Warum Corona der italienischen Mafia zum Wiederaufstieg verhelfen kann
Das russische Fernsehen hat auf ein Problem aufmerksam gemacht, dass meines Wissens in Deutschland noch nicht thematisiert wurde: Wie das Coronavirus der Mafia in Italien hilft.
In Italien wurden Mafia-Bosse aus den Gefängnissen in Hausarrest entlassen, weil das Coronavirus für die alten Herren in den Gefängnissen eine Gefahr darstellt. Nun können sie, nachdem sie vorher sorgsam vom Staat isoliert wurden, damit sie ihre Geschäfte nicht weiterführen können, fast ungestört arbeiten.
Wer sich mit der italienischen Mafia beschäftigt hat, der weiß, dass sie nicht nur eine skrupellose Verbrecherorganisation ist, sondern auch – vor allem in Süditalien – eine Art Sozialstaat. Sie lebt von Verbrechen und Schutzgeld-Erpressung, aber sie hilft auch den Ärmsten. Seien es echte Hilfen, oder Kredite für die, denen die Banken nichts mehr geben wollen, oder Job-Angebote für junge Männer, die dann Helfershelfer bei der Mafia werden. Das hat dort eine große Tradition und die Mafia ist in Süditalien tief in der Gesellschaft verankert. Die USA haben die amerikanischen Mafiosi im Zweiten Weltkrieg eingesetzt und haben bei der Invasion in Süditalien mit der Mafia zusammengearbeitet, wodurch sie bestens informiert waren und Unterstützung vor Ort hatten. Ohne diese Zusammenarbeit wäre die Invasion in Sizilien ungleich schwieriger gewesen.

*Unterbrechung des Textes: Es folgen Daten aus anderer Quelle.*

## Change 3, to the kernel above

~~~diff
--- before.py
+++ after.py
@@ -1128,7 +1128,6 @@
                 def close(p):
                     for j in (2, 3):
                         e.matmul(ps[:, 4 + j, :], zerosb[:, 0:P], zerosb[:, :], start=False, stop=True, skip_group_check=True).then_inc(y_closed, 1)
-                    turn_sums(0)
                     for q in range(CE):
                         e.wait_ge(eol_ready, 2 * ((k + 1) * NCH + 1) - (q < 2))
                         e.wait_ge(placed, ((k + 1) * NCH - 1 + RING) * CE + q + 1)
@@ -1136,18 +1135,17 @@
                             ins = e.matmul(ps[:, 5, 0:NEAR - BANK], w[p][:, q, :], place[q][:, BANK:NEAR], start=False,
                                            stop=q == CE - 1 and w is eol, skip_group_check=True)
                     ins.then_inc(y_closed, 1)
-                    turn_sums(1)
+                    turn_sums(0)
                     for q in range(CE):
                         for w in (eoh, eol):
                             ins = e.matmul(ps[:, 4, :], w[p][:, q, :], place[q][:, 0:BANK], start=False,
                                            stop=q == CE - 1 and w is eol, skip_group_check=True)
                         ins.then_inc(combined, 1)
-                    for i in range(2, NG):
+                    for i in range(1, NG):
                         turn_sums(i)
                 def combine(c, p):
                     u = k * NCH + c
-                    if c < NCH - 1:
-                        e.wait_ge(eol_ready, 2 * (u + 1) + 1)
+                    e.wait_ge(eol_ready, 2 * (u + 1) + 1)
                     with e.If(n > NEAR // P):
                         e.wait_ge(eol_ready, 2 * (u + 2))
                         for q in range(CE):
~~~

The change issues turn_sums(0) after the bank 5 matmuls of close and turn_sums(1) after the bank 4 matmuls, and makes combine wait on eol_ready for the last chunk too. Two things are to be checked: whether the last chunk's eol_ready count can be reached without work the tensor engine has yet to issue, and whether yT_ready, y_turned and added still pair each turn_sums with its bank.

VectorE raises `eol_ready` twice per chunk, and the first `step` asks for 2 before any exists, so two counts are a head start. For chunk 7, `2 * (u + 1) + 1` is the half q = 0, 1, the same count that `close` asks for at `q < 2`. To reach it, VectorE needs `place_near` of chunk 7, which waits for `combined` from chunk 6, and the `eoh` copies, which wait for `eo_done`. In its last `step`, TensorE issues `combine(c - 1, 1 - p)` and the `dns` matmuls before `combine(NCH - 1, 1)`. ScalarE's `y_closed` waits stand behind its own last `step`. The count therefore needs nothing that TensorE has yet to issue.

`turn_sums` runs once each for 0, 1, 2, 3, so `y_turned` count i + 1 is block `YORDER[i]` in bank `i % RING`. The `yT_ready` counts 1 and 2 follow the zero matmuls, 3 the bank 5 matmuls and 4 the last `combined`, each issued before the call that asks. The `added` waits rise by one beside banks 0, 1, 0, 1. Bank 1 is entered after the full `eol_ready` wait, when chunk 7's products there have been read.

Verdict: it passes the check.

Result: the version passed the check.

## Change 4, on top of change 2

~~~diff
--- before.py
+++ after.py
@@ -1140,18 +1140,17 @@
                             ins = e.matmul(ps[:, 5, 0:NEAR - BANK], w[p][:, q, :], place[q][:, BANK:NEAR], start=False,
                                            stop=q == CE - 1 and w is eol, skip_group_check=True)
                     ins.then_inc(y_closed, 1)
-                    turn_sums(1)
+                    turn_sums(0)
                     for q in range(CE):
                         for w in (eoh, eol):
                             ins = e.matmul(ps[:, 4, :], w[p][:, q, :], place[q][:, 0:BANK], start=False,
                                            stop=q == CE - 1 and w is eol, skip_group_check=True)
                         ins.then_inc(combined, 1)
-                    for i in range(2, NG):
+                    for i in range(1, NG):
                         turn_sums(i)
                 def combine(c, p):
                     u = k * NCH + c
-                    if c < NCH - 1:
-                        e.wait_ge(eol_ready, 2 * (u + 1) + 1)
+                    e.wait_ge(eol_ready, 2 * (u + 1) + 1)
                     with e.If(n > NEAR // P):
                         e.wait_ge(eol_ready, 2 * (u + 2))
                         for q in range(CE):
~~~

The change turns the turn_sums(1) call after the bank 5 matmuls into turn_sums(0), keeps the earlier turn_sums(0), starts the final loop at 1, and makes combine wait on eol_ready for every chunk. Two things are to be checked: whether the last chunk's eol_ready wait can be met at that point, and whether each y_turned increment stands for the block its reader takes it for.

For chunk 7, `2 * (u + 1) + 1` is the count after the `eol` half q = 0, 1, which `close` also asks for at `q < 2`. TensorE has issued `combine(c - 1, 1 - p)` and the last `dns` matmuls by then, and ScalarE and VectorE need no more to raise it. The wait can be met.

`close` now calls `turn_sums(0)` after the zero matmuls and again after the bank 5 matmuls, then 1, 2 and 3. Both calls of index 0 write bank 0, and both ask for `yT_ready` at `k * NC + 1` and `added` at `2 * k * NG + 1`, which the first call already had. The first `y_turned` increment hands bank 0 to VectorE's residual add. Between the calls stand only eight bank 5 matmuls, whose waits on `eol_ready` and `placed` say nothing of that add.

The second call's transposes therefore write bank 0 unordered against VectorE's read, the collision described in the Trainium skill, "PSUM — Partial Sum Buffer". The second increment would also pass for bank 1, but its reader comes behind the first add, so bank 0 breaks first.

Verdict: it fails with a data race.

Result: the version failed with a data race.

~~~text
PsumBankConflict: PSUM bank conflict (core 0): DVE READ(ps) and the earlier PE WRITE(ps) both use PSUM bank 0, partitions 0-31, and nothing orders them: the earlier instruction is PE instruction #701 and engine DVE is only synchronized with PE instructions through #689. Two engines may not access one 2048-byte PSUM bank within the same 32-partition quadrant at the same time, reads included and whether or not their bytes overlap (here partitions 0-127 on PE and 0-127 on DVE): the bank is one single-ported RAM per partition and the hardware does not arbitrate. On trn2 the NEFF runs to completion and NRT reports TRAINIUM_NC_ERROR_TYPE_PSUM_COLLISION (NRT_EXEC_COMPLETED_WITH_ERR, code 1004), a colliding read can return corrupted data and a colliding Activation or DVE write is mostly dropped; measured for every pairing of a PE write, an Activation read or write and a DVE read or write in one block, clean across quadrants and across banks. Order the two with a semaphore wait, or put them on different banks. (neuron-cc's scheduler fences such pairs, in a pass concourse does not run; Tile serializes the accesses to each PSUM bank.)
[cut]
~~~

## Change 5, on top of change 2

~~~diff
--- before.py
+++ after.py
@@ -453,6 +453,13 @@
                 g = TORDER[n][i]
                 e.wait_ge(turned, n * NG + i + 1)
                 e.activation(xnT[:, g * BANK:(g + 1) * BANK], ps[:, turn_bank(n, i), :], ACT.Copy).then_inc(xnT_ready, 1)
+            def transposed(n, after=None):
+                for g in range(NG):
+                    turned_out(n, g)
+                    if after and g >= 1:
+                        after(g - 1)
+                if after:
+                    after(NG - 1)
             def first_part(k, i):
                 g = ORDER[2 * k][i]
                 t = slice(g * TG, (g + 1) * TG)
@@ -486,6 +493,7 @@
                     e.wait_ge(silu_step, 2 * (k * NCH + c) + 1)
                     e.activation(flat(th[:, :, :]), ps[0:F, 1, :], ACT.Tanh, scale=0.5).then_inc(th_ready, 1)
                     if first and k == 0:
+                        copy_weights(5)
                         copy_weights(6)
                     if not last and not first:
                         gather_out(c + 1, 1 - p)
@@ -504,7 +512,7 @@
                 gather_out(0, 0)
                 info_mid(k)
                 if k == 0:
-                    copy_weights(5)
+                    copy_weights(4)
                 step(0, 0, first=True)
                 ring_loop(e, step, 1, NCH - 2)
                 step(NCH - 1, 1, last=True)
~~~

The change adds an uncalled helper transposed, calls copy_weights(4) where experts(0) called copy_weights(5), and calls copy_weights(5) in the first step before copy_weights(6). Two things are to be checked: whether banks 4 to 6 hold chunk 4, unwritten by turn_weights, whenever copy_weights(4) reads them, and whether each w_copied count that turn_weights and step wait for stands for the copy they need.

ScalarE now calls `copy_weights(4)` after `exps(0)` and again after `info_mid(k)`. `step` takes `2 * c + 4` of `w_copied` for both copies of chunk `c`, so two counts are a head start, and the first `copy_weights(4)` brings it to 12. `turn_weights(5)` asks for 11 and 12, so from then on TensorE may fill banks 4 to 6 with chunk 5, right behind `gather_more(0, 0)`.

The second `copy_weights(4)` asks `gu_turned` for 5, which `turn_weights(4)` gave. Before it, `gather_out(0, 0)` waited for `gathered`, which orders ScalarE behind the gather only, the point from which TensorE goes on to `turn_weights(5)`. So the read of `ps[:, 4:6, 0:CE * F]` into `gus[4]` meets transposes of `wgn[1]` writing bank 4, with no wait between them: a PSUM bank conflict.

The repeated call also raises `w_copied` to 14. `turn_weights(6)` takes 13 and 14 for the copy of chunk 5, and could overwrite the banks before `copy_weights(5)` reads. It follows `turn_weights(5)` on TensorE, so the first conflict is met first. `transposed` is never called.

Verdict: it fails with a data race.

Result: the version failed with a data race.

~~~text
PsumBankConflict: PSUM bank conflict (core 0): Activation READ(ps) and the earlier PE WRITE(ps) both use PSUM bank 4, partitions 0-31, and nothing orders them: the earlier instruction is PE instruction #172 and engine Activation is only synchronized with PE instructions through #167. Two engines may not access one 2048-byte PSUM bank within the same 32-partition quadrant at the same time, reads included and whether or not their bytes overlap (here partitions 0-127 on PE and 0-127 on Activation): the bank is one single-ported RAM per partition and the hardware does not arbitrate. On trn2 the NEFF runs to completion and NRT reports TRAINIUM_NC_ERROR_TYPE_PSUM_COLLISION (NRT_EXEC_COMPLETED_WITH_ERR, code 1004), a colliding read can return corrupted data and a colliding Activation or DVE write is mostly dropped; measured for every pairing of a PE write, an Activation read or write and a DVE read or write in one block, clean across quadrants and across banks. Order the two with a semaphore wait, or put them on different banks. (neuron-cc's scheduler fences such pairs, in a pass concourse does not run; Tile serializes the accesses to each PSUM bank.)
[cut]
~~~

Nun wird Italien von Corona schwer getroffen und viele Menschen stehen vor dem Nichts: Keine Ersparnisse, kein Job. Unternehmen brauchen Geld, die Banken sind aber klamm. Die Mafia will „ihre“ Schützlinge, bei denen sie Schutzgeld eintreibt, nicht ruinieren. In der Regel sind die „Tarife“ zwar hoch, aber bezahlbar, die Mafia will ja langfristig von ihnen leben. Und da sind auch finanzielle Hilfen in der Not durchaus Teil des Programms der Mafia.
Das Problem ist für jeden, der sich mal mit dem Thema beschäftigt hat, offensichtlich: Corona könnte der italienischen Mafia zu einem Wiederaufstieg verhelfen, wenn der Staat dabei versagt, den Menschen schnell zu helfen.
Mich hat das russische Fernsehen auf das Thema gebracht, denn am Sonntag hat die Italien-Korrespondentin in der Sendung „Nachrichten der Woche“ über das Problem berichtet. Daher habe ich den Bericht des russischen Fernsehens übersetzt.
Beginn der Übersetzung:
Die italienischen Behörden, die das Land Stück für Stück aus der Coronavirusepidemie geführt haben, stehen vor einem neuen Problem. Während der Zeit der Quarantäne wurde die berüchtigte italienische Mafia aktiv, der es um die Macht geht. Das Schema ist einfach. Die sizilianische „Cosa Nostra“ und die neapolitanische „Camorra“ engagierten sich für wohltätige Zwecke. Den Arbeitslosen helfen sie Lebensmitteln und Medikamenten. Unternehmen wird finanzielle Hilfe angeboten. Im Gegenzug zählen sie bei künftigen Wahlen auf Unterstützung für ihre Kandidaten.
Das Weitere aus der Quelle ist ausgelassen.